- Swedish: Dirigenten
- Inspired by: The Conductor from Saint Petersburg by Camilla Grebe; Paul Leander-Engström;
- Directed by: Mikael Håfström; Johan Brisinger; Mårten Klingberg;
- Countries of origin: Sweden; Russia;
- Original languages: Swedish; English; Russian;
- No. of episodes: 8

Production
- Production companies: Black Spark Film & TV

Original release
- Network: CMore
- Release: December 31, 2018

= Moscow Noir =

Television series

Moscow Noir (Dirigenten) is a Swedish-Russian financial thriller television series.
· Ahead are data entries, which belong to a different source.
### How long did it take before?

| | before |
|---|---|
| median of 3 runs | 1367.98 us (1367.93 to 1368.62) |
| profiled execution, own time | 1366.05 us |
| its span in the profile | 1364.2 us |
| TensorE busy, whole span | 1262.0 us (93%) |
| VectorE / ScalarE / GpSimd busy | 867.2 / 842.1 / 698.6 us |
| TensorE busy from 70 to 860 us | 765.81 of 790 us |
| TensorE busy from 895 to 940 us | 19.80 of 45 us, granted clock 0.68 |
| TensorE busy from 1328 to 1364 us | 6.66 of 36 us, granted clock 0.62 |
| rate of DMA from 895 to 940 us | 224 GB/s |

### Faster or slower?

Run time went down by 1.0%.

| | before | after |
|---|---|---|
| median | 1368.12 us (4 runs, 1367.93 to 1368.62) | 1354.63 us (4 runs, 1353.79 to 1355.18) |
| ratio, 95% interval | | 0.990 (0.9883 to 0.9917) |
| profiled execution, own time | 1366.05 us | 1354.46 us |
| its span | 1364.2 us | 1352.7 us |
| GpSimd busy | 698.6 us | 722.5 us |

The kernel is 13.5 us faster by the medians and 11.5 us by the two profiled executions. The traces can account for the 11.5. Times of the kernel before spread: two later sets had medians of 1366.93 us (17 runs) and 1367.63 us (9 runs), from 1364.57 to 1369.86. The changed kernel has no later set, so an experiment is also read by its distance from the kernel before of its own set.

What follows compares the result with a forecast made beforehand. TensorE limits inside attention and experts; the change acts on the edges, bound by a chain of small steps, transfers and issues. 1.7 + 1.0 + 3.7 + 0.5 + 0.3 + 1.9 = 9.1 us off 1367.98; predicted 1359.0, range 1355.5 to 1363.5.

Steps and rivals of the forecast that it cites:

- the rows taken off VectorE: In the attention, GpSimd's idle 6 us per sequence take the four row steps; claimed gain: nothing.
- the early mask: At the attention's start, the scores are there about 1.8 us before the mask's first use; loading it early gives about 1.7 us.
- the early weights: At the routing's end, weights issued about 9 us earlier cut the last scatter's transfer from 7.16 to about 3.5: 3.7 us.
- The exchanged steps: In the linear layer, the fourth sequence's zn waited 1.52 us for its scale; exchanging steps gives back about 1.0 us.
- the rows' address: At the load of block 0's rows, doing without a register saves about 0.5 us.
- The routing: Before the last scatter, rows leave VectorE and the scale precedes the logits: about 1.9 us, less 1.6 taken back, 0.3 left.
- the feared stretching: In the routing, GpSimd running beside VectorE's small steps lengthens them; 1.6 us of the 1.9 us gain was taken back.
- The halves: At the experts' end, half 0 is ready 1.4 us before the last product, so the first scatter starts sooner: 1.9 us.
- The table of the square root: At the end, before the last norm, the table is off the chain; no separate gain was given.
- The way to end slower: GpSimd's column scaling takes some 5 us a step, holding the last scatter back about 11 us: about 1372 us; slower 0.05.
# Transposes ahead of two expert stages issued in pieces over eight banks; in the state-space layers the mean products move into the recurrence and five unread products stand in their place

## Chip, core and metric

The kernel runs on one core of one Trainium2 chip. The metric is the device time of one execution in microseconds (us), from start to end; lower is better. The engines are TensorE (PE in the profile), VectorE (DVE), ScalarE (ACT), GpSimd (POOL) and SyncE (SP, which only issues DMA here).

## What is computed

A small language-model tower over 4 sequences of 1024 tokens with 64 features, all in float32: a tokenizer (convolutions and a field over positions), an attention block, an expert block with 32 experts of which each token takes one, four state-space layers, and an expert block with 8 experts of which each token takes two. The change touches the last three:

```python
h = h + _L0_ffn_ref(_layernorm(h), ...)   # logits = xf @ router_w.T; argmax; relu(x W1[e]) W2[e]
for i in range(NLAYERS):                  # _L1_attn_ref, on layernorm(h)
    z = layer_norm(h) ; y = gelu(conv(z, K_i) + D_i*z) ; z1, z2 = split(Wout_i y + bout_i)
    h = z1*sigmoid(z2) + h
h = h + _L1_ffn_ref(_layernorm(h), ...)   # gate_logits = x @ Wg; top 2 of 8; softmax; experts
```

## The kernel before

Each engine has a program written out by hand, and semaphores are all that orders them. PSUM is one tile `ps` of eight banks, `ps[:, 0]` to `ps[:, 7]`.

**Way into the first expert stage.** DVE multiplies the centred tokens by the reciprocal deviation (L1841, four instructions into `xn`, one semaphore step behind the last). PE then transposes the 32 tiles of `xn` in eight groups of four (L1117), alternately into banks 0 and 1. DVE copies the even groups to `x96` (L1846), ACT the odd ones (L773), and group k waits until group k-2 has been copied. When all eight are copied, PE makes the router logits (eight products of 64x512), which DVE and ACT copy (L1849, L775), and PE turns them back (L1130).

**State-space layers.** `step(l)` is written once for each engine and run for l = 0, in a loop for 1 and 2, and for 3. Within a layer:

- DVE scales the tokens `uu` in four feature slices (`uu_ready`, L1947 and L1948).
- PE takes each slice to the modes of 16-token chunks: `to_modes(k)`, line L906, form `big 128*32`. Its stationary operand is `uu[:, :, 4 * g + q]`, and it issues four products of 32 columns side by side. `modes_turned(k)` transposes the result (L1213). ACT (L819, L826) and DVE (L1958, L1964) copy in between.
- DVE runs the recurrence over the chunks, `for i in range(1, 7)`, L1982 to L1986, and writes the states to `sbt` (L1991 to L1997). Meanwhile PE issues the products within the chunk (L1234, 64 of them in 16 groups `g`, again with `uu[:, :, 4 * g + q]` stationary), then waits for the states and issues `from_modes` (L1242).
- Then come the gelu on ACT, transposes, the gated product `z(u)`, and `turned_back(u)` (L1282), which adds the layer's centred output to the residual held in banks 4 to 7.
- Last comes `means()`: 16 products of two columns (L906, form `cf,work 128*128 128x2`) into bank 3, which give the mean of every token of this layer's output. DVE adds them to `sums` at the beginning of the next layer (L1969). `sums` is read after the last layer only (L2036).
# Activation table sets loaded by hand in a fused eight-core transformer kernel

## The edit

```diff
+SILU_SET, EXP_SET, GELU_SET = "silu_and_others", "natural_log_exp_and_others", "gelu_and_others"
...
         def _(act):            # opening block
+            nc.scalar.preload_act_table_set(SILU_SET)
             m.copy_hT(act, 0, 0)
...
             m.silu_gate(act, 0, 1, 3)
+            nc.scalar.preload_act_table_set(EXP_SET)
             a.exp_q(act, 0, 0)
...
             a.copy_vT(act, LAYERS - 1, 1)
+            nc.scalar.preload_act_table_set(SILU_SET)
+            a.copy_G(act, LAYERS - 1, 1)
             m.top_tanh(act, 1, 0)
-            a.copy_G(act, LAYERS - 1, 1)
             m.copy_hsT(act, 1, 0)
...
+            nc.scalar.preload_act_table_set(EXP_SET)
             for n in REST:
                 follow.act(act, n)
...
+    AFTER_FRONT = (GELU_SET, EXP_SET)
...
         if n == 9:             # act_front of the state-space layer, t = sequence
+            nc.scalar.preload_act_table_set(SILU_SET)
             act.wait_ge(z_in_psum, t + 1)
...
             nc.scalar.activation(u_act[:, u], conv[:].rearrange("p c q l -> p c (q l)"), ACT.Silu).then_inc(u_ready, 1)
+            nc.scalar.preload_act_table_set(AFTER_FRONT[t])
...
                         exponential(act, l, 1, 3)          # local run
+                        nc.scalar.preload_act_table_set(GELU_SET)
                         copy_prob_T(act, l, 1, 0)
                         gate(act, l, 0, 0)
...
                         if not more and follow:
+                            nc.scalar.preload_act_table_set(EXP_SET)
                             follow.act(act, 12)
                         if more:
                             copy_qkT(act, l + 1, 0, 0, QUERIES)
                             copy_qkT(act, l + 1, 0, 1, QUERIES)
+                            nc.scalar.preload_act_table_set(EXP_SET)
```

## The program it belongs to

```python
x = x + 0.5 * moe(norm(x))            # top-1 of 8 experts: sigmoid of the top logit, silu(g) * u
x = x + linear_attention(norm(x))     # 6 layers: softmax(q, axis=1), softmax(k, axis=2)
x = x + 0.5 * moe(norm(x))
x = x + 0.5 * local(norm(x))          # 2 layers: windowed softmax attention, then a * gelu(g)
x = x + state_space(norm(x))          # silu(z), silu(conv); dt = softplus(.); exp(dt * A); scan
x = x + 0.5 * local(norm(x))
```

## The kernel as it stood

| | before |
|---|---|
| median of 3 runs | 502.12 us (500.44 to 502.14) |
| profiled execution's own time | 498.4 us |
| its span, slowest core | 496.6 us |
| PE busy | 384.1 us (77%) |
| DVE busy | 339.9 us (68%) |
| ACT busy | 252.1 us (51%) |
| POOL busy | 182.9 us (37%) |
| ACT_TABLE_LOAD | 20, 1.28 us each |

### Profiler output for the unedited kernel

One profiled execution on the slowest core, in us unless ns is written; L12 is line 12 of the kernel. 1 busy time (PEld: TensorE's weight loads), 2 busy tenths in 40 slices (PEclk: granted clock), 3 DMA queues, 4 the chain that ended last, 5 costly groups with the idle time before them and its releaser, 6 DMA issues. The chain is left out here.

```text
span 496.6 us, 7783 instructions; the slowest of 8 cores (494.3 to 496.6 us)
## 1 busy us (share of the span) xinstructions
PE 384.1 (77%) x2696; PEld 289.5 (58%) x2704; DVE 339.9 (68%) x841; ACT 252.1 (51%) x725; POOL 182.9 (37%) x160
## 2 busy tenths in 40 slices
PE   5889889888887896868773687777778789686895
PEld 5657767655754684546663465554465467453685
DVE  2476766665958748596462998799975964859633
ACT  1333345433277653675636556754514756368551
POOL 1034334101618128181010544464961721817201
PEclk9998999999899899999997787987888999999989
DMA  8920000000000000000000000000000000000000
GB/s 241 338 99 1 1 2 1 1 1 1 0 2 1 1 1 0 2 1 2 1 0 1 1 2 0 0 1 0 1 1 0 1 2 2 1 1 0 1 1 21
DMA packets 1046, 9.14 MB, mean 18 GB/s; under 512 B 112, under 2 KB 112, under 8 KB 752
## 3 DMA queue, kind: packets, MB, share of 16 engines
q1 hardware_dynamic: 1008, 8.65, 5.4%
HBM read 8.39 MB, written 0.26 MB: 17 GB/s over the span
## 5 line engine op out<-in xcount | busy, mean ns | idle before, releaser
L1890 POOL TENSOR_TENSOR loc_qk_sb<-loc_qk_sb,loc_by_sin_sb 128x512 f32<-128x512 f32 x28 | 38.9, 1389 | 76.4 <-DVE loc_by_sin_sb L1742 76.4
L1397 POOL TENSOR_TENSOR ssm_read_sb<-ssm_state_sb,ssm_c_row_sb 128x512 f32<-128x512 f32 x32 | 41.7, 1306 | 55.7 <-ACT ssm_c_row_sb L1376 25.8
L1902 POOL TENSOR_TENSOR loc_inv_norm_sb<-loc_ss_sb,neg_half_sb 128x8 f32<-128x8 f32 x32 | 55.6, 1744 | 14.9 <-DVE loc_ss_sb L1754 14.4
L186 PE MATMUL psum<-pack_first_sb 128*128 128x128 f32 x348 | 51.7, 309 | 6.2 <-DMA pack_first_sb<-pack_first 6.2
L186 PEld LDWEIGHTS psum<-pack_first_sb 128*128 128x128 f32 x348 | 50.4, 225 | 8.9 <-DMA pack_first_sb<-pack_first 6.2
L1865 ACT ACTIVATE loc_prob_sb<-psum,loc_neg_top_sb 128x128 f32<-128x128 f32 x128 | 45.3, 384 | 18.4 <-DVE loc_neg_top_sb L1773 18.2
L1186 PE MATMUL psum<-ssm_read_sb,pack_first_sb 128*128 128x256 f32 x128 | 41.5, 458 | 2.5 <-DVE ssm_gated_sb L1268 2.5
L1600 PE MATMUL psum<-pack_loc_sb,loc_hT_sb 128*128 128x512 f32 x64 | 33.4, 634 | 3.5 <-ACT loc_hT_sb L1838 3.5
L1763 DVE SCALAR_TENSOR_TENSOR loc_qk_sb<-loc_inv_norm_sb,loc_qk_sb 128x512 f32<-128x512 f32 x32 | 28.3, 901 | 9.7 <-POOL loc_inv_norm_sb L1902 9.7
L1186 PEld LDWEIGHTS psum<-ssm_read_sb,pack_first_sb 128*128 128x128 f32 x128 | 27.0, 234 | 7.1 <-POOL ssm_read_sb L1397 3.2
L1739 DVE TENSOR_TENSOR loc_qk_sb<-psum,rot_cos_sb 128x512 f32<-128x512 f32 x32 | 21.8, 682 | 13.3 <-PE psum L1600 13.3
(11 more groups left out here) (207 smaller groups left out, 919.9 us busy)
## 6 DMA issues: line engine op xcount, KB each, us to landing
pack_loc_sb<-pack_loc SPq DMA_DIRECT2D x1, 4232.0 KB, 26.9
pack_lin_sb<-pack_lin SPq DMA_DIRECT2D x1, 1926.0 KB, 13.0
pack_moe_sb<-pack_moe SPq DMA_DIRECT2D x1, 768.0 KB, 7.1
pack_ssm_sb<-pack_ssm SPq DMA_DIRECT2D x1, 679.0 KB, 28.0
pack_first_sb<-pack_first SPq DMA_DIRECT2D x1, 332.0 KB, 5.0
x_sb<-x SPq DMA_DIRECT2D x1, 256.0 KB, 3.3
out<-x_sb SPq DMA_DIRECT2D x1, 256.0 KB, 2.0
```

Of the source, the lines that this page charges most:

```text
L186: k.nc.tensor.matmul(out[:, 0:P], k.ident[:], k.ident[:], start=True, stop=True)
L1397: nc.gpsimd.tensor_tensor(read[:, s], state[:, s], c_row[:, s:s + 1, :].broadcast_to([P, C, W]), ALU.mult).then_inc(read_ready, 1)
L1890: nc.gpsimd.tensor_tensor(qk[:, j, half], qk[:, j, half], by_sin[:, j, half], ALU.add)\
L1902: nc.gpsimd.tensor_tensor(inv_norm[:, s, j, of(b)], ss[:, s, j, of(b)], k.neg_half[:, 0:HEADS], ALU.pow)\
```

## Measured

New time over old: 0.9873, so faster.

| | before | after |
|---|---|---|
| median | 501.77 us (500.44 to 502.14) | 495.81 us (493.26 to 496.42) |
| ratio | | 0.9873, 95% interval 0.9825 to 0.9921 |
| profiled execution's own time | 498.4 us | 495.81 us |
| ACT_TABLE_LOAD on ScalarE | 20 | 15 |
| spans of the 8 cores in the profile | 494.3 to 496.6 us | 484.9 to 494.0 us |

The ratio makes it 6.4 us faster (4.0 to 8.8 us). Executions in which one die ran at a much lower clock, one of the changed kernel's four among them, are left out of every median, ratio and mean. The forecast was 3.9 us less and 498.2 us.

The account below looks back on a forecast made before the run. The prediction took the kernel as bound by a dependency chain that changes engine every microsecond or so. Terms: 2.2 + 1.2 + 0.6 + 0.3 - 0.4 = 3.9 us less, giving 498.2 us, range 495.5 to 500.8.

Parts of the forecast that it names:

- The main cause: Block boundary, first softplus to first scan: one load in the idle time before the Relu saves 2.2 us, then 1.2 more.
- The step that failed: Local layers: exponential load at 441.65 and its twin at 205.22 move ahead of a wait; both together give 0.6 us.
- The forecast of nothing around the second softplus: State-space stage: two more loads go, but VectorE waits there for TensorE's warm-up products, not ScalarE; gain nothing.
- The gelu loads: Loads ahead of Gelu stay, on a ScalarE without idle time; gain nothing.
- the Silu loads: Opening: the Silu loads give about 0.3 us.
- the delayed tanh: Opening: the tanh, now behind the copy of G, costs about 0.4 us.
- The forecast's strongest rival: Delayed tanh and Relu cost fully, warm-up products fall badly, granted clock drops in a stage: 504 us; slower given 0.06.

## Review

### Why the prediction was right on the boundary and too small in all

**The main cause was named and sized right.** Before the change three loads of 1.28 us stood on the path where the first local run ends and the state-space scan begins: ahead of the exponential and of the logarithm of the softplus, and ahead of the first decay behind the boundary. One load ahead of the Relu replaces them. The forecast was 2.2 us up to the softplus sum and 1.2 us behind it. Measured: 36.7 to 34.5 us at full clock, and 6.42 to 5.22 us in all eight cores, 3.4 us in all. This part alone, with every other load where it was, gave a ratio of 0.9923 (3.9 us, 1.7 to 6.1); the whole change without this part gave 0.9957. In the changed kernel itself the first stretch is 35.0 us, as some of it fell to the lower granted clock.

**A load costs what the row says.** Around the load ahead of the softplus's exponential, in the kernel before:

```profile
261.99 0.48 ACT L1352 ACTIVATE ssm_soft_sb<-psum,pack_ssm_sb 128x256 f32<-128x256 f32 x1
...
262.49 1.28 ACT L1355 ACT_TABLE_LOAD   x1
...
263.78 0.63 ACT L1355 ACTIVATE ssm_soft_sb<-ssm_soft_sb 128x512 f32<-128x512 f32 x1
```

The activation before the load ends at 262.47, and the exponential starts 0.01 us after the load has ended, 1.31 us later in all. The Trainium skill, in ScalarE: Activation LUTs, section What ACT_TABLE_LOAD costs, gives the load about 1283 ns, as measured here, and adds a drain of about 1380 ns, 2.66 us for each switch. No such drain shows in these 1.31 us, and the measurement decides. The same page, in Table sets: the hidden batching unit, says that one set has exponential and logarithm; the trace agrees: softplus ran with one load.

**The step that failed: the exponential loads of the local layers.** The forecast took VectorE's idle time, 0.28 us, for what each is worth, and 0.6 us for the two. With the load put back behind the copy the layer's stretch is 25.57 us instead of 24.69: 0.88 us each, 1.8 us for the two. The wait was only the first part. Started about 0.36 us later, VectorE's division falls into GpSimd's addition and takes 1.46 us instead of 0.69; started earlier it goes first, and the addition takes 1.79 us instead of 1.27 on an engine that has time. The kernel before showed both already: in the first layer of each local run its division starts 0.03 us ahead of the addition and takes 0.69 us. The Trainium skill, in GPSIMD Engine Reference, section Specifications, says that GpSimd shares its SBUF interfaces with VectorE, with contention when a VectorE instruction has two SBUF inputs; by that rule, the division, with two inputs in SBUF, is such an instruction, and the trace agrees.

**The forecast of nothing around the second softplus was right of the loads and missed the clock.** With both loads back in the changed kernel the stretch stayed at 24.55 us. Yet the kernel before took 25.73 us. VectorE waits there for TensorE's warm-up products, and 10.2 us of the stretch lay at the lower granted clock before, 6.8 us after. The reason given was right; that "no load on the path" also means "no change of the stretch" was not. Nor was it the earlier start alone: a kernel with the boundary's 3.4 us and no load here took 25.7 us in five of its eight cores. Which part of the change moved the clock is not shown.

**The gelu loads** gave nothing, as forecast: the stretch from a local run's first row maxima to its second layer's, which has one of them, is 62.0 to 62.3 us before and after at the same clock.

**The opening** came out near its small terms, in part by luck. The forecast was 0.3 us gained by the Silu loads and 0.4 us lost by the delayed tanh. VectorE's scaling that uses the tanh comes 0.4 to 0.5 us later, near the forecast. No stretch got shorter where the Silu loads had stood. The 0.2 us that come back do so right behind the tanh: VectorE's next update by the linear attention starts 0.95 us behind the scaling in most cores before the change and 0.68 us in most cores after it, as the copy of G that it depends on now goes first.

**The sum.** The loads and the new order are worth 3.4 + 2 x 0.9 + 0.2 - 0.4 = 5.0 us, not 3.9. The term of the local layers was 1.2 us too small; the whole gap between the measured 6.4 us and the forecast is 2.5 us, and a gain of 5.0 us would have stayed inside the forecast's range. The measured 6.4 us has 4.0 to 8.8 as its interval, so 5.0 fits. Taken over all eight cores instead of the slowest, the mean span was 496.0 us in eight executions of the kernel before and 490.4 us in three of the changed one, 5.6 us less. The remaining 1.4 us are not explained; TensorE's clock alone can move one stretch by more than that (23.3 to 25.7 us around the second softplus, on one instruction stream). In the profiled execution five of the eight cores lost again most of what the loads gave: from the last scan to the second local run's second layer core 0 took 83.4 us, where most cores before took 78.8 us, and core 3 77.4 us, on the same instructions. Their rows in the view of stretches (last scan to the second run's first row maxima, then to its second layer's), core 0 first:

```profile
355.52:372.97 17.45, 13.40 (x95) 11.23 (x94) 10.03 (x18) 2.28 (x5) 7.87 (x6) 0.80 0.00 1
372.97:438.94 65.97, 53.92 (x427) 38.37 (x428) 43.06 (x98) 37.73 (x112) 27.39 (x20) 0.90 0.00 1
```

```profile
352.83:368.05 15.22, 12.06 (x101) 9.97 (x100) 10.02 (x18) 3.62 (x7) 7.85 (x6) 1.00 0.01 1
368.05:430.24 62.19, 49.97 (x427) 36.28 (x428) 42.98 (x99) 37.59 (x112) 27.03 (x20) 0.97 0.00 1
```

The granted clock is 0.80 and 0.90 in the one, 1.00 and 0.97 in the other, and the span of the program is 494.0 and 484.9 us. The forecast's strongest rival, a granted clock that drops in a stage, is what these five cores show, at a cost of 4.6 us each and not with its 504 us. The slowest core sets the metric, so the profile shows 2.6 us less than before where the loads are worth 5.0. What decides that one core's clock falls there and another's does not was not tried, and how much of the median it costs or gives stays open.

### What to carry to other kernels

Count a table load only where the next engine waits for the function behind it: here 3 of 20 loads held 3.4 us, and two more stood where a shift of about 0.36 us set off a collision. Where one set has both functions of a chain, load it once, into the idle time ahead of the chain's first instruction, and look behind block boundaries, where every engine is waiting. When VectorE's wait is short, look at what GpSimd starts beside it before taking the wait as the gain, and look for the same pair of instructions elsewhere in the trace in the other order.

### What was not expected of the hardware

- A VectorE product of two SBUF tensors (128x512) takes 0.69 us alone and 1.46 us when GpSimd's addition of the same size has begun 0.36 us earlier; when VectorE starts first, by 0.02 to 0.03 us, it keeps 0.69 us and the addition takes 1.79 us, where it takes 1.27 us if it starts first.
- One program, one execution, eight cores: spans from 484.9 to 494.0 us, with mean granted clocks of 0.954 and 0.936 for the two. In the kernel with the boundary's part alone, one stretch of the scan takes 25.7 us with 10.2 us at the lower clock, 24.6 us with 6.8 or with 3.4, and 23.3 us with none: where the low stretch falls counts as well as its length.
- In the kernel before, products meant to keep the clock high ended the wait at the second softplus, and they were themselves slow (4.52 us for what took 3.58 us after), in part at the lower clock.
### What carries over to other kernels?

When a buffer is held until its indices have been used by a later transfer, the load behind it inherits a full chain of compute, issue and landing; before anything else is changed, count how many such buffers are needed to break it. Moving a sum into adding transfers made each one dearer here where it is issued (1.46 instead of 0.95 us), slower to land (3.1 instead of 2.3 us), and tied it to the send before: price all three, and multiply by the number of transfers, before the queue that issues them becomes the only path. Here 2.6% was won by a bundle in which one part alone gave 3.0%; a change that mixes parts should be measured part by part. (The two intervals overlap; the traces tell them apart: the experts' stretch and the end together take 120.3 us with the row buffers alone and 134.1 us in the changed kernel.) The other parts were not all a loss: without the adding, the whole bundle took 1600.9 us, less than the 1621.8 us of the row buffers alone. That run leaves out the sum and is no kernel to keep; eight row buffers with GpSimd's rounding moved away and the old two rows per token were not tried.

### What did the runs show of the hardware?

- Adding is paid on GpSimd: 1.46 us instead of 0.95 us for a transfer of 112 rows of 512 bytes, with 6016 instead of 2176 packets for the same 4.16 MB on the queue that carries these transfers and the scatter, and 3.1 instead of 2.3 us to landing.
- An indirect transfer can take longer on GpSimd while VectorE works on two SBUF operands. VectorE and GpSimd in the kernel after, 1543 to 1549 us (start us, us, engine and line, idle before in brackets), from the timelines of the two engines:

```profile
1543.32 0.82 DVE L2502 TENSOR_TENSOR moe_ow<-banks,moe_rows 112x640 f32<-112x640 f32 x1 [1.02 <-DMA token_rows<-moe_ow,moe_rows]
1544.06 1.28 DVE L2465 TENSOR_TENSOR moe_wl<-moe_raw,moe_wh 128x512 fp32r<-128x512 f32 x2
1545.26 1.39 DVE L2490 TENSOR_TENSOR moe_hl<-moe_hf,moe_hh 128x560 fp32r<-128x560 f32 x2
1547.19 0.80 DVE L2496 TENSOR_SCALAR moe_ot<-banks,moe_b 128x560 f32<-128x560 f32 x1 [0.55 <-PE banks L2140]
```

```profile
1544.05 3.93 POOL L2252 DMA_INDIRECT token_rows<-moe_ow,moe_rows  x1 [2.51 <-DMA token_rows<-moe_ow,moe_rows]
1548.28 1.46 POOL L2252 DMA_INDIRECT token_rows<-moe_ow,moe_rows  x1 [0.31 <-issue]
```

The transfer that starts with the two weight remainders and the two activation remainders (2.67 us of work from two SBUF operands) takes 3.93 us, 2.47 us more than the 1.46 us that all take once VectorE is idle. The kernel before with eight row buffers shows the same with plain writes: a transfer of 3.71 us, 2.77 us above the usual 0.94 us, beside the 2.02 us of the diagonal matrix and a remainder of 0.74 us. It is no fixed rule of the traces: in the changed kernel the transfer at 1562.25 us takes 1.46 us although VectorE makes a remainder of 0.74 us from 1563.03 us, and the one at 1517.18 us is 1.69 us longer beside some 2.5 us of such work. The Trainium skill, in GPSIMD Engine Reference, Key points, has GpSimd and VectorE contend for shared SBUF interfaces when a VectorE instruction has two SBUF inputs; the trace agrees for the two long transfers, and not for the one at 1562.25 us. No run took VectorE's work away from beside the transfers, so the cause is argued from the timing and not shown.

Set in Moscow in 1999, the series focuses on Tom Blixen (Adam Pålsson), a Swedish investment manager who is involved in a shady trade deal with a Russian oil company.

== Cast ==
- Adam Pålsson – Tom Blixen/Johan Berg
- Karolina Gruszka – Olga Ukolova
- Linda Zilliacus – Rebecka Ekholm
- Georg Nikoloff – Dmitri Skurov
- Christopher Wagelin – Fredrik Kastrup
- Brian McCardie – Lord Pendergast
- Juris Zagars – Strelka
- Gediminas Storpirstis – Kruglov

==Episodes==

| No. | Title | Directed by | Written by | Original release date |
|---|---|---|---|---|
| 1 | "Episode 1" | Mikael Håfström | Aleksi Bardy & Mikael Håfström & Piodor Gustafsson | December 31, 2018 |
| 2 | "Episode 2" | Mikael Håfström | Aleksi Bardy & Mikael Håfström & Piodor Gustafsson | December 31, 2018 |
| 3 | "Episode 3" | Mikael Håfström | Mikael Håfström & Piodor Gustafsson & Max Barron | December 31, 2018 |
| 4 | "Episode 4" | Mikael Håfström | Mia Ylönen & Mikael Håfström & Max Barron | December 31, 2018 |
| 5 | "Episode 5" | Johan Brisinger | Mia Ylönen & Piodor Gustafsson & Max Barron | December 31, 2018 |
| 6 | "Episode 6" | Johan Brisinger | Mia Ylönen & Ben Harris & Piodor Gustafsson & Max Barron | December 31, 2018 |
| 7 | "Episode 7" | Mårten Klingberg | Max Barron & Piodor Gustafsson | December 31, 2018 |
| 8 | "Episode 8" | Mårten Klingberg | Max Barron & Piodor Gustafsson | December 31, 2018 |

== Production ==
The series is based on the novel The Conductor from Saint Petersburg by Camilla Grebe and Paul Leander-Engström, adapted by Aleksi Bardy, Mia Ylönen, Max Barron. It was produced by Black Spark Film & TV and the producer was Piodor Gustafsson. The series consisted of eight episodes, four of which were directed by Mikael Håfström.

== Release ==
The series was originally broadcast in Sweden on C More Entertainment and in Poland on Platforma Canal+. In the United Kingdom it was streamed on All4's Walter Presents, where it premiered on 13 September 2020. In Australia it was broadcast on SBS.